On top of that, China is also facing hardware constraints, which is pushing companies to develop better domestic chips for AI training. It'll be interesting to see how things perform once Huawei's newer hardware is fully deployed at DeepSeek.

blackoil 2 hours ago [ - ]

Open Source ASML EUV. But will wipe off trillions from US stocks so 401k may not like that.

stared 7 hours ago [ - ]

We have a "DeepSeek moment", https://github.com/antirez/ds4 (see https://news.ycombinator.com/item?id=48142108).

Or if you prefer smaller ones, Qwen3.6-35B-A3B, https://huggingface.co/bartowski/Qwen_Qwen3.6-35B-A3B-GGUF

segmondy 10 hours ago [ - ]

You can use lots of open weight models today.

hei-lima 10 hours ago [ - ]

That's one solution to the problem. But it still needs some good computational capabilities. Either we optimize the hell out of those models, or we wait for the hardware to become good enough for them.

Gigachad 7 hours ago [ - ]

The real problem is the hardware to run them is still very expensive.

pianopatrick 9 hours ago [ - ]

Maybe we can figure out better ways to use the models that can run on cheap hardware.

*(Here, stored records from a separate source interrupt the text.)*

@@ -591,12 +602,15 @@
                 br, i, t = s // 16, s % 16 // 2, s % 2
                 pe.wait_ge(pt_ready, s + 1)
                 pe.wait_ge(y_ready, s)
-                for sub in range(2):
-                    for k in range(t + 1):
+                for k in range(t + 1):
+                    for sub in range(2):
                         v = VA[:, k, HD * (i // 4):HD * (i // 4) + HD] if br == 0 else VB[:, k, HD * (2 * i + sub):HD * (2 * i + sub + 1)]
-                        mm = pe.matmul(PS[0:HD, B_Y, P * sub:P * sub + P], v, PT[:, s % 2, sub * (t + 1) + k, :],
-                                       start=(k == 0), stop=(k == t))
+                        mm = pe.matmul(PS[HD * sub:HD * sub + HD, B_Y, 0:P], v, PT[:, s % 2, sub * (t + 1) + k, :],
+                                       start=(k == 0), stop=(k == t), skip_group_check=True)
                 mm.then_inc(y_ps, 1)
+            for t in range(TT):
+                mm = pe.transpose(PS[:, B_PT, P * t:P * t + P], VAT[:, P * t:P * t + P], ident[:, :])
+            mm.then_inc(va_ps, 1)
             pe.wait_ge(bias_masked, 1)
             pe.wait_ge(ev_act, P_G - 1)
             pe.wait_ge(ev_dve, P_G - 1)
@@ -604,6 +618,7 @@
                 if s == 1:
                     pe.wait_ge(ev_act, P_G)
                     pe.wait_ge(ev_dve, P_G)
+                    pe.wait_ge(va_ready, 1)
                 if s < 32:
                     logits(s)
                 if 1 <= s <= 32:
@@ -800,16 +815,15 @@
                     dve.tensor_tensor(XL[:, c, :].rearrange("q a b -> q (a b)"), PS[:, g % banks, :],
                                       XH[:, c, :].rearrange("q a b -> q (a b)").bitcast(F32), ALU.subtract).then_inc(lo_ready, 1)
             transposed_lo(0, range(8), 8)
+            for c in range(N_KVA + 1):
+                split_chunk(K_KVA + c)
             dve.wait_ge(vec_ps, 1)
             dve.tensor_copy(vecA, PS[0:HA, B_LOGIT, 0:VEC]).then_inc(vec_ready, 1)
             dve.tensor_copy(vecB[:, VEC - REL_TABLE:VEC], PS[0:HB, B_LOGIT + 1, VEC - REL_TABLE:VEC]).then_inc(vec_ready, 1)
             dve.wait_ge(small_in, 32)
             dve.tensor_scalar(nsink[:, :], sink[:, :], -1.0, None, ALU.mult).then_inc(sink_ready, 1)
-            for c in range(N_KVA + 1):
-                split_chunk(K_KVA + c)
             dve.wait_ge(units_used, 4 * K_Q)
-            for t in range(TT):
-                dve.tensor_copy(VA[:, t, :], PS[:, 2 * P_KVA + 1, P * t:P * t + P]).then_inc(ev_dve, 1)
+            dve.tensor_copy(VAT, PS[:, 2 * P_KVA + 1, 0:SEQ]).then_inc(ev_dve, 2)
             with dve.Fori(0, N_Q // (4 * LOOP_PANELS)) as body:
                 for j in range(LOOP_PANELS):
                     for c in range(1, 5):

GeorgeOldfield 10 hours ago [ - ]

gemini isn't even that good. just tested 3.5 on usual complex prompts to opus/chat 5.5. meh

k8sToGo 9 hours ago [ - ]

Are you really comparing flash to opus? Shouldn't you be comparing pro?

CognitiveLens 9 hours ago [ - ]

The benchmark tables in the Google announcement include Opus 4.7, and the numbers are very impressive. Caveat emptor, but it's not unreasonable to compare a new Flash to a current-gen Opus, even if some of the results confirm expectations

bachmeier 9 hours ago [ - ]

Who would have guessed that something costing roughly a third as much wouldn't do as well at certain tasks.

kmac_ 9 hours ago [ - ]

Well, the first impression is that Gemini still goes off the instruction rails easier than other models, but I noticed that it tends to go back to the initial goal without holding a hand, which is a real improvement. It's really interesting that these models behave so differently.